Logan Riggs comments on Identifying Functionally Important Features with End-to-End Sparse Dictionary Learning

Logan Riggs 17 May 2024 21:06 UTC
LW: 3 AF: 1
0
AF
What a cool paper! Congrats!:)

What’s cool:
1. e2e saes learn very different features every seed. I’m glad y’all checked! This seems bad.
2. e2e SAEs have worse intermediate reconstruction loss than local. I would’ve predicted the opposite actually.
3. e2e+downstream seems to get all the benefits of the e2e one (same perf at lower L0) at the same compute cost, w/o the “intermediate activations aren’t similar” problem.
It looks like you’ve left for future work postraining SAE_local on KL or downstream loss as future work, but that’s a very interesting part! Specifically the approximation of SAE_e2e+downstream as you train on number of tokens.

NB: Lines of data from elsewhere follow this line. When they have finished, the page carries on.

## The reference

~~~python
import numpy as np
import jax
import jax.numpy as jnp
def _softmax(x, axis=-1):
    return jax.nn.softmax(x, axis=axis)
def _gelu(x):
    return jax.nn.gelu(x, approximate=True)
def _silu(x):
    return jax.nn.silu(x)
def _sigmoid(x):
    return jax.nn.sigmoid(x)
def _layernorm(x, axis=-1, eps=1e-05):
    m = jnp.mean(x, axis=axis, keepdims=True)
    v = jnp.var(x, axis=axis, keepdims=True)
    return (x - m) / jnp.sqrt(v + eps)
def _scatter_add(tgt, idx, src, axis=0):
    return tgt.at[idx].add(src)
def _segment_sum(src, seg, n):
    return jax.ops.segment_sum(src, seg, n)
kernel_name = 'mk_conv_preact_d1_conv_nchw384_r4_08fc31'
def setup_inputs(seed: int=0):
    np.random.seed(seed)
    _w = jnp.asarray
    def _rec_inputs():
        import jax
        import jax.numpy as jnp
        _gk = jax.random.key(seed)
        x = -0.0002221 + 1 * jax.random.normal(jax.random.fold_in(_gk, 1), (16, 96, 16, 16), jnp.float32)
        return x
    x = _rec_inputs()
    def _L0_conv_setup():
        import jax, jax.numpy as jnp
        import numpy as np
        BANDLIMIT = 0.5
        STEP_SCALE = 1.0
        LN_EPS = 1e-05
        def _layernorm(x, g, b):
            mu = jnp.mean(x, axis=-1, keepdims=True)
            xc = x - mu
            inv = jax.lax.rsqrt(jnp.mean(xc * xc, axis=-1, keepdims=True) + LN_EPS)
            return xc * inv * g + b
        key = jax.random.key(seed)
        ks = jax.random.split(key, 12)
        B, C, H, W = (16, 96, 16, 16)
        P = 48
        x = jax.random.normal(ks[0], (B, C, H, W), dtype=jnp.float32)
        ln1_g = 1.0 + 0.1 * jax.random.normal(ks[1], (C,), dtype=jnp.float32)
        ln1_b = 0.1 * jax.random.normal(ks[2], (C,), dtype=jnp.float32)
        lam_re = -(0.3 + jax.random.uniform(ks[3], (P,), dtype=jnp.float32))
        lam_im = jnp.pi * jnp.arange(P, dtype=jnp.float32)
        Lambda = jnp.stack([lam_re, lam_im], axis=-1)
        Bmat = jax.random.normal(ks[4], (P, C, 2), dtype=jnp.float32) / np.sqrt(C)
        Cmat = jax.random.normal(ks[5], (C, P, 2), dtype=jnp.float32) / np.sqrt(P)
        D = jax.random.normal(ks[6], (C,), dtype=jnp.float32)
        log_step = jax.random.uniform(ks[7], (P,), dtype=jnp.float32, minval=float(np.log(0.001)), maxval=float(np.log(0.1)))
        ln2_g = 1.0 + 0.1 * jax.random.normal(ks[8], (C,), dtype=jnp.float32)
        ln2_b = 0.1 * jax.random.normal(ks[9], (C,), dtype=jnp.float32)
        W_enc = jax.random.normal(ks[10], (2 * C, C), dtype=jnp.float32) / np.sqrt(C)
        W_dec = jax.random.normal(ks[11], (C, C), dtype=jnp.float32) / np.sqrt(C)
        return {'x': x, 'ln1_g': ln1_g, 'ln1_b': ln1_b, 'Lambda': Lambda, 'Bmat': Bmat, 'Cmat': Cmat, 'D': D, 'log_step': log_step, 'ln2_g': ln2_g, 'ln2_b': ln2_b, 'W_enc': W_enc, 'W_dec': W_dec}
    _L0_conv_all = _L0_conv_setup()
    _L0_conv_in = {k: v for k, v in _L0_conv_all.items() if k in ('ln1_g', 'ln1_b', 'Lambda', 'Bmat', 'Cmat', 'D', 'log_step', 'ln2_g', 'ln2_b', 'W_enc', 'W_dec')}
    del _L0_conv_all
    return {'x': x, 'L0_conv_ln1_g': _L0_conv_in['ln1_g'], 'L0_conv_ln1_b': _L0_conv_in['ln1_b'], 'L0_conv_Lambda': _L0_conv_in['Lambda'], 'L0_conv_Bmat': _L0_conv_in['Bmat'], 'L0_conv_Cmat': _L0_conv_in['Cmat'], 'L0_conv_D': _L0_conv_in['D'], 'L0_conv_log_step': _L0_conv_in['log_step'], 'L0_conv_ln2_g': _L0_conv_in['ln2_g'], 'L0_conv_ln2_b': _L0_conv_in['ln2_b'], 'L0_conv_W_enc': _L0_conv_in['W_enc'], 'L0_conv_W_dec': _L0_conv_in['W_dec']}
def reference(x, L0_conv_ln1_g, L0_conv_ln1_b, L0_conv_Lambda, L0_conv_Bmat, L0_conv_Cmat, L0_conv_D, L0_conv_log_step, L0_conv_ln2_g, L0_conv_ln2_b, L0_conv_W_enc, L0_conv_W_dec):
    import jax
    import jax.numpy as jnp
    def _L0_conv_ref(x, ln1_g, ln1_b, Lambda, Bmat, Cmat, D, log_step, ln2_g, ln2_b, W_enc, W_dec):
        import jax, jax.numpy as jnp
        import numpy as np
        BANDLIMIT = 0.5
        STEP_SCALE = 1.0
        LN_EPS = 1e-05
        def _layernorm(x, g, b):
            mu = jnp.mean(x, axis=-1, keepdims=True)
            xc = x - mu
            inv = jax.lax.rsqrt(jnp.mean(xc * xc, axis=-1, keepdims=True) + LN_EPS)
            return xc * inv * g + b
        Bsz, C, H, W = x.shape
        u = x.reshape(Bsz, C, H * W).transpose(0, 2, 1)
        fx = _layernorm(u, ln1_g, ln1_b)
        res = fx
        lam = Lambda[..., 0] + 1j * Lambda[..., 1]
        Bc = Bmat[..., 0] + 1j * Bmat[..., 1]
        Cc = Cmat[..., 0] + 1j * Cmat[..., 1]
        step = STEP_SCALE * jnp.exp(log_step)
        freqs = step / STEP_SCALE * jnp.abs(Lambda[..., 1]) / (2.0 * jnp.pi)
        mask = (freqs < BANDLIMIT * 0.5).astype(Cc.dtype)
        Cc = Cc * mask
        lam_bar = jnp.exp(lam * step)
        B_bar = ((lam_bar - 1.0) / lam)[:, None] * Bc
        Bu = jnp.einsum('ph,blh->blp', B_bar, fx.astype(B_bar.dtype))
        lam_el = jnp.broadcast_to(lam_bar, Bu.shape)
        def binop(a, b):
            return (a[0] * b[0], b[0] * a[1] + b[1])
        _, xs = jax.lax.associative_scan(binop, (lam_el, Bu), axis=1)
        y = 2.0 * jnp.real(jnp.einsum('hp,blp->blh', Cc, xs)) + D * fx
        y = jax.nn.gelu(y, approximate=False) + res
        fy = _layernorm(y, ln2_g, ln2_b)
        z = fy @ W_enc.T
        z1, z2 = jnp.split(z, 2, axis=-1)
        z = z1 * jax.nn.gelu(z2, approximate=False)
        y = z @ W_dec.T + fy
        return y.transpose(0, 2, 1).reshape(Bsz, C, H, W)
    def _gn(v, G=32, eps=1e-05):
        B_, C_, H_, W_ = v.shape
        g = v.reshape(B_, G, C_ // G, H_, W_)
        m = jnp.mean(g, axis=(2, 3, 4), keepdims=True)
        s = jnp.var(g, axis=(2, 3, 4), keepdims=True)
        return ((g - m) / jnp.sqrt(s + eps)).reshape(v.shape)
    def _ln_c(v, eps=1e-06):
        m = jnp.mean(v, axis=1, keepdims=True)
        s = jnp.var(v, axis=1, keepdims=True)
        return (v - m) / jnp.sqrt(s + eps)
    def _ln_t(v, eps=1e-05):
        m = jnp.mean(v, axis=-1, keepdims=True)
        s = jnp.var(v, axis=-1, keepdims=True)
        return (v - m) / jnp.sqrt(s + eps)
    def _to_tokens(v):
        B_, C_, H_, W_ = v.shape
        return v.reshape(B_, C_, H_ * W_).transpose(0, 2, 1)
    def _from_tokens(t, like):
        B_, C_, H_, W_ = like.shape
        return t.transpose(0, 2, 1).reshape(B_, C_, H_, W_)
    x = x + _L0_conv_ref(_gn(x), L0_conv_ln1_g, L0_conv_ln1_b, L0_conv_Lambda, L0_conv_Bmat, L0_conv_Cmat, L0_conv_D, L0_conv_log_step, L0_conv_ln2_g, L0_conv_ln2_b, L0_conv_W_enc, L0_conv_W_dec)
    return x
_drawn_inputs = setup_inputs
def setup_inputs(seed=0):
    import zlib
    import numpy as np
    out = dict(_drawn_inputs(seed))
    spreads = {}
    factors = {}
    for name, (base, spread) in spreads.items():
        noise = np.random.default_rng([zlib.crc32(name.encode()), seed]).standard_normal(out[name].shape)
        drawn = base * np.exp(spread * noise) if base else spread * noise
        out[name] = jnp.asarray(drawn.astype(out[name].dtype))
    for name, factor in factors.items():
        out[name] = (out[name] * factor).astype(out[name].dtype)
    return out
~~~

Did y’all try ablations on SAE_e2e+downstream? For example, only training on the next layers Reconstruction loss or next N-layers rec loss?
- Dan Braun 18 May 2024 6:27 UTC
  LW: 5 AF: 4
  0
  AF Parent
  Thanks Logan!
  2. Unlike local SAEs, our e2e SAEs aren’t trained on reconstructing the current layer’s activations. So at least my expectation was that they would get a worse reconstruction error at the current layer.
  Improving training times wasn’t our focus for this paper, but I agree it would be interesting and expect there to be big gains to be made by doing things like mixing training between local and e2e+downstream and/or training multiple SAEs at once (depending on how you do this, you may need to be more careful about taking different pathways of computation to the original network).
  We didn’t iterate on the e2e+downstream setup much. I think it’s very likely that you could get similar performance by making tweaks like the ones you suggested.